Phase 3: Write student set + solution key
Emit two files (paths configurable; default under the working directory):
exercises/<topic-slug>_problems.md — the student set: sections, problems, any data, NO answers.
exercises/<topic-slug>_solutions.md — the solution key: each problem restated, its worked solution, and its explainer.
The split is load-bearing: never leak a solution into the student file. With --no-solutions, write only the student set and stop.
Output / Report format
Student set:
# Problem Set: [Topic] (Difficulty: core)
## Section 1 — Analytical
**1.** [Motivation sentence.] [Prompt.]
## Section 2 — Empirical
**2.** Using `data/<file>` (vars: ...), [estimate + interpret prompt].
## Section 3 — Coding (R)
**3.** [Implement-X prompt.]
Solution key mirrors the numbering, adding ### Solution and > Why this matters: blocks per problem. Close your chat reply with a one-line manifest: files written, problem count by type, and whether code solutions were executed or only drafted.
Exit behavior
- Print the two output paths (absolute), the per-type counts, and the seed if a dataset was simulated.
- If a coding solution could not be executed (no R/Stata, or it errored), flag it as DRAFTED — NOT RUN rather than implying it was verified.

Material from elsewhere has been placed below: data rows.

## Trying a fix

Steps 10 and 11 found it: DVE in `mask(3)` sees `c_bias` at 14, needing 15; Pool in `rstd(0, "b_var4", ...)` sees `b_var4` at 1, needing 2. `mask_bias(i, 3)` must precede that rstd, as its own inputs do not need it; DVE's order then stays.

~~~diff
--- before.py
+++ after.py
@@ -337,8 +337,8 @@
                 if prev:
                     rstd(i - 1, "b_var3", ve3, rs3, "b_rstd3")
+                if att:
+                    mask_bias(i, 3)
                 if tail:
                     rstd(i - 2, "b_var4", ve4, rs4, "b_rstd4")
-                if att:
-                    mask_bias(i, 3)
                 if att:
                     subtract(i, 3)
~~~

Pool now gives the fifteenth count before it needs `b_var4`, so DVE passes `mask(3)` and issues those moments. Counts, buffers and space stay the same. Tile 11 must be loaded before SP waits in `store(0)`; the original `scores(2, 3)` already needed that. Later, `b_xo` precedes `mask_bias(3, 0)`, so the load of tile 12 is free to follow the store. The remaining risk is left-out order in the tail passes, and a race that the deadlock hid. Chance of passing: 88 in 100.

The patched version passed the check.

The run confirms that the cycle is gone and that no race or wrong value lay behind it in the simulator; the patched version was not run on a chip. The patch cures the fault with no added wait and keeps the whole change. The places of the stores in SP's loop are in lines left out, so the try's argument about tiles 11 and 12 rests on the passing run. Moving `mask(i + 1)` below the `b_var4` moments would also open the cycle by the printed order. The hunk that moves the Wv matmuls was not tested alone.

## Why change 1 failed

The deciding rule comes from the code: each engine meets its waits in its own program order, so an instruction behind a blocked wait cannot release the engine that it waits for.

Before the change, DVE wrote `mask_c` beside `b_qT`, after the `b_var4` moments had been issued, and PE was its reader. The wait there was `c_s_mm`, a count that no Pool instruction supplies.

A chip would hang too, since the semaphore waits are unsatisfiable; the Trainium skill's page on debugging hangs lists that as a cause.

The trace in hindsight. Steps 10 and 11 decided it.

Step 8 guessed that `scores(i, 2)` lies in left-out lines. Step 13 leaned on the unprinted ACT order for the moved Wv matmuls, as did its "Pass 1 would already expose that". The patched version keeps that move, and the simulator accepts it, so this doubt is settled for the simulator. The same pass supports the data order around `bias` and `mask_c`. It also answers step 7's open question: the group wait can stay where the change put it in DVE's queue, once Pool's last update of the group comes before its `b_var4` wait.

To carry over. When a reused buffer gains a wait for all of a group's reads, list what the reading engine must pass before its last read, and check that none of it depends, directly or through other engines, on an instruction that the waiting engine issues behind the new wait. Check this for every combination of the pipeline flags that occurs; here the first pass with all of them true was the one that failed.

- If any empirical problem references variables not present in the supplied dataset, stop and surface the mismatch instead of inventing columns.
Flags
--difficulty — intro | core | advanced (default core); calibrates step depth as in Phase 1.
--count — total number of problems (default 6); split across types per the Pre-Flight counts.
--types — comma-separated subset of analytical,empirical,coding (default all three).
--dataset — path to a real dataset for empirical problems; omit to simulate one with a seeded DGP.
--no-solutions — write only the student set; skip the solution key (Phase 2/3 key file).
Cross-references
What this skill does NOT do
- Does not grade student submissions or auto-check answers against a key.
- Does not run a timed exam or enforce assessment policy (point weights, rubrics, proctoring).
- Does not invent data — empirical problems use a supplied dataset or an explicitly seeded simulation, never fabricated numbers.
- Does not leak solutions into the student file, and does not deploy/publish anything (no
/deploy).
- Does not auto-invoke other skills — it references siblings; it does not call them.